◆ What this task involves
All that should be output is the block of lines below from the line with "4. PSUM banks." to the line with "5. Accumulation groups.", both included, exactly as written.
(Given records)
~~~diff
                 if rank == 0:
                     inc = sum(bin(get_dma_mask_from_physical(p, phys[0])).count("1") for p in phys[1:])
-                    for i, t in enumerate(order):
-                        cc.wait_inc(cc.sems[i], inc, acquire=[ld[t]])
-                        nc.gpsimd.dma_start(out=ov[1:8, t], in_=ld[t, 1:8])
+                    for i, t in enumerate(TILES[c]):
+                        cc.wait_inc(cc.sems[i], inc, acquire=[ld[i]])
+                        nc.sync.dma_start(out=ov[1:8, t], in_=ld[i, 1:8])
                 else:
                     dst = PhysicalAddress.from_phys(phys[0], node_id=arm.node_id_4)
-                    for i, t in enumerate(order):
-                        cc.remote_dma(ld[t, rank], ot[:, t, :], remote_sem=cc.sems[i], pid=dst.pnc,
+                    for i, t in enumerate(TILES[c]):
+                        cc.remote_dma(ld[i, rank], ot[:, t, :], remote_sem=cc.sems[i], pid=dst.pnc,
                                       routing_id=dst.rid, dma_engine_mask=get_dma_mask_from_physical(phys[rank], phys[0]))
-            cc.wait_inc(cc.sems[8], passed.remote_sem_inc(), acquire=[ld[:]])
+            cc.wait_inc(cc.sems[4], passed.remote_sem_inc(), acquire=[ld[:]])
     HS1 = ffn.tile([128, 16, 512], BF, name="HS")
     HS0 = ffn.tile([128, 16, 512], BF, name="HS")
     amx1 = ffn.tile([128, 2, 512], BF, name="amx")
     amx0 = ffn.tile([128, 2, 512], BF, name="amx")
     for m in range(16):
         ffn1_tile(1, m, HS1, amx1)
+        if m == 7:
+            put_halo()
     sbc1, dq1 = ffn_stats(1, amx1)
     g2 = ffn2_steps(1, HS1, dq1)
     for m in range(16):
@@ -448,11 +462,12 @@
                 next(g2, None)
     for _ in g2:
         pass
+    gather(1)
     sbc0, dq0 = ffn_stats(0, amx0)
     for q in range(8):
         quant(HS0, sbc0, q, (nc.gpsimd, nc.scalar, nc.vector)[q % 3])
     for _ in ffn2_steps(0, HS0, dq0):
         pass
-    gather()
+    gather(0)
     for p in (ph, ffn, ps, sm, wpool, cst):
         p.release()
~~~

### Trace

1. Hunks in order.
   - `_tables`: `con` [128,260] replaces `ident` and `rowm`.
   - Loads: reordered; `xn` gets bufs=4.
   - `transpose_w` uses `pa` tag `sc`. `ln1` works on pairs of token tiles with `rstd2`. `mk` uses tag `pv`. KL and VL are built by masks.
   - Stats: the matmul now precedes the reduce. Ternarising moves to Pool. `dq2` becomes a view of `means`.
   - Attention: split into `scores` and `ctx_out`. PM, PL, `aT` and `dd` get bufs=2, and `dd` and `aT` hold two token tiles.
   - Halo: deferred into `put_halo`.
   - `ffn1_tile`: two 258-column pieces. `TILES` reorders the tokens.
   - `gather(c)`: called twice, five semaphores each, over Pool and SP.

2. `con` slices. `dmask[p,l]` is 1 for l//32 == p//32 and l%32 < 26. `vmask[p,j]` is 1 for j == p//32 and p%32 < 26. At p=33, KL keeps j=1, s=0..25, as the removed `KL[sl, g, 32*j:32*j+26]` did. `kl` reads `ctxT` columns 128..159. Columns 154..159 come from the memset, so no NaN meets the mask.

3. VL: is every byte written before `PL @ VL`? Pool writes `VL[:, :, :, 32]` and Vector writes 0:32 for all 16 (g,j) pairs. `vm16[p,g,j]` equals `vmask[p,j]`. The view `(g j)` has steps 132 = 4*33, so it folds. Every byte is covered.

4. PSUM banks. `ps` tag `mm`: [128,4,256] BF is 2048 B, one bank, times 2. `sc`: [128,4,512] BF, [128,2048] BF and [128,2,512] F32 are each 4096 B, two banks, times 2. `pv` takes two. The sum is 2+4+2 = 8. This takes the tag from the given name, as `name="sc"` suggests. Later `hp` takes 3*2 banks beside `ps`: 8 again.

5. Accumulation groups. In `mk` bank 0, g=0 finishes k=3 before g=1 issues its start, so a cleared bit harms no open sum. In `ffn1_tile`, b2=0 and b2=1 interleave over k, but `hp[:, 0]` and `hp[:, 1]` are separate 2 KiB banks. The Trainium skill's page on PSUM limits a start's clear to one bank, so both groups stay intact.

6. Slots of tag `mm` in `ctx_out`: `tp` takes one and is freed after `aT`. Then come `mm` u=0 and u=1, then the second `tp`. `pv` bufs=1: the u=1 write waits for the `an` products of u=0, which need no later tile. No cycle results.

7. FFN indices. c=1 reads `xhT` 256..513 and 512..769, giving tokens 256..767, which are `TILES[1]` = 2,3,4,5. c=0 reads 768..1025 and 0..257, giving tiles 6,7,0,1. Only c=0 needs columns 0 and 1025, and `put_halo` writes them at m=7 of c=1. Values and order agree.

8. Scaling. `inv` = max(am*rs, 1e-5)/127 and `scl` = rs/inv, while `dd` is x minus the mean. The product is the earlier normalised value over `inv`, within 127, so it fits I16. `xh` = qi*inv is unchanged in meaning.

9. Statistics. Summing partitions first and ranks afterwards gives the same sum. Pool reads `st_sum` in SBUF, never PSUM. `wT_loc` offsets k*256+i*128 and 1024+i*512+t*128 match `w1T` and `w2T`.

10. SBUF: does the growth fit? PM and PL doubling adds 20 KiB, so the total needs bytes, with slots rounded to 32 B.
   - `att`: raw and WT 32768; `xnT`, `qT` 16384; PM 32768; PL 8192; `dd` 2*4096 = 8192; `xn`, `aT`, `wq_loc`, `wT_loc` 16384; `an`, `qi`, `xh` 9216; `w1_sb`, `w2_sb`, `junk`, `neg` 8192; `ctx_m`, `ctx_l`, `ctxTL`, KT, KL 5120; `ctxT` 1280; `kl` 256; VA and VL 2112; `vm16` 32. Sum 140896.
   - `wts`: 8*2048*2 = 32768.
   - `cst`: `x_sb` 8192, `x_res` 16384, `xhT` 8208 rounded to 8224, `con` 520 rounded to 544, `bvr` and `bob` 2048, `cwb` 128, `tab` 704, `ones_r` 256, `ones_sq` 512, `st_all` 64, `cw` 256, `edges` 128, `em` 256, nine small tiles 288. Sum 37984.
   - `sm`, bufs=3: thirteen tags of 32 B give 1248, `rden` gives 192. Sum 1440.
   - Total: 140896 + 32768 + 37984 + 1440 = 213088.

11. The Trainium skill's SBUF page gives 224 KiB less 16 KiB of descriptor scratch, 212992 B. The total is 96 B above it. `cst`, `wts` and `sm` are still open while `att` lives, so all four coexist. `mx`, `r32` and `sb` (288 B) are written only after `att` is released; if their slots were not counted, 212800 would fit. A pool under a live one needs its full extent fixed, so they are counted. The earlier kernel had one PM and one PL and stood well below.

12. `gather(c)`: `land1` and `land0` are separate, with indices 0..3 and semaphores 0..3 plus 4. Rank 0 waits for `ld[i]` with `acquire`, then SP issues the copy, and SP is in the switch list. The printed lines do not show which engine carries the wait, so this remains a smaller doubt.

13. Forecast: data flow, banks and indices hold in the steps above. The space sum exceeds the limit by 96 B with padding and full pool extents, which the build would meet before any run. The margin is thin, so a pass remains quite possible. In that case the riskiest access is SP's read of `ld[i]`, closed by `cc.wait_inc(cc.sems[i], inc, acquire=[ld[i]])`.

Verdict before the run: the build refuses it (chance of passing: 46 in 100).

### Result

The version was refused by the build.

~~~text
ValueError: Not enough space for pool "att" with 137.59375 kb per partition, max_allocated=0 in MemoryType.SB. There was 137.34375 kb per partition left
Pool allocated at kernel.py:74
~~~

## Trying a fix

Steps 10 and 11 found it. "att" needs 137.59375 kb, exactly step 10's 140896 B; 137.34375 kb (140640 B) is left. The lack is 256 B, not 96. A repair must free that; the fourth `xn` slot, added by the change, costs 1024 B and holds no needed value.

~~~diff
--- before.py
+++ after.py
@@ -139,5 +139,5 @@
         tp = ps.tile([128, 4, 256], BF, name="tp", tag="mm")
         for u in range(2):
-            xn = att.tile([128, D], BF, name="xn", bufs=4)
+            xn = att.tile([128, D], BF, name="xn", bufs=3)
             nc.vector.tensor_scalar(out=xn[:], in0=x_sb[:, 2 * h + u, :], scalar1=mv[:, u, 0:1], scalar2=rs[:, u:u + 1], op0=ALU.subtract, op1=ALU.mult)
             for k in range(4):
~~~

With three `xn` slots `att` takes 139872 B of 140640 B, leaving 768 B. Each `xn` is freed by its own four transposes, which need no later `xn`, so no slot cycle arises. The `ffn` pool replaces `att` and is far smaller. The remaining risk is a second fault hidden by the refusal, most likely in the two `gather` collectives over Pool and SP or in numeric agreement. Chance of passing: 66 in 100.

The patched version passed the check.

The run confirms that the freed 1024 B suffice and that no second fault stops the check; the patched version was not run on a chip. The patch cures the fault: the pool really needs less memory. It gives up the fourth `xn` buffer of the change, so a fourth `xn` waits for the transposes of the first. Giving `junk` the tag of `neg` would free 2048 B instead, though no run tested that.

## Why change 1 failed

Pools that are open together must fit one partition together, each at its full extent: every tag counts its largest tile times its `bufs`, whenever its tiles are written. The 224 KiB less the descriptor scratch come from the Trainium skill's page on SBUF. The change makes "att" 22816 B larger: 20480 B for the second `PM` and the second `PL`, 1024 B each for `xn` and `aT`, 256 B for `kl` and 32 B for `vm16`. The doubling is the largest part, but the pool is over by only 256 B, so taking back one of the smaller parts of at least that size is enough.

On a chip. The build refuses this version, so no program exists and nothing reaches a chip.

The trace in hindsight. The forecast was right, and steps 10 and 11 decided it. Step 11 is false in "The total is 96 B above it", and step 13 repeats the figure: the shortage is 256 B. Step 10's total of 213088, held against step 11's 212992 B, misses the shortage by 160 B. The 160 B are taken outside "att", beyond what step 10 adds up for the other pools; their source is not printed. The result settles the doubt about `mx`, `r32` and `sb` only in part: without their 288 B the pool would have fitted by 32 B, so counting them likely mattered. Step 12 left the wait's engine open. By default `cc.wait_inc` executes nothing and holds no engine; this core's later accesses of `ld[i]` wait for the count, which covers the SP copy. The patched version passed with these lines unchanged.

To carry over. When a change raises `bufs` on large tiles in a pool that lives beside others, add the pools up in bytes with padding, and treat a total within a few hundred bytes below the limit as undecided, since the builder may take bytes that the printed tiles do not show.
(End Given records)
◆ Reply to the exercise
4. PSUM banks. `ps` tag `mm`: [128,4,256] BF is 2048 B, one bank, times 2. `sc`: [128,4,512] BF, [128,2048] BF and [128,2,512] F32 are each 4096 B, two banks, times 2. `pv` takes two. The sum is 2+4+2 = 8. This takes the tag from the given name, as `name="sc"` suggests. Later `hp` takes 3*2 banks beside `ps`: 8 again.

5. Accumulation groups. In `mk` bank 0, g=0 finishes k=3 before g=1 issues its start, so a cleared bit harms no open sum. In `ffn1_tile`, b2=0 and b2=1 interleave over k, but `hp[:, 0]` and `hp[:, 1]` are separate 2 KiB banks. The Trainium skill's page on PSUM limits a start's clear to one bank, so both groups stay intact.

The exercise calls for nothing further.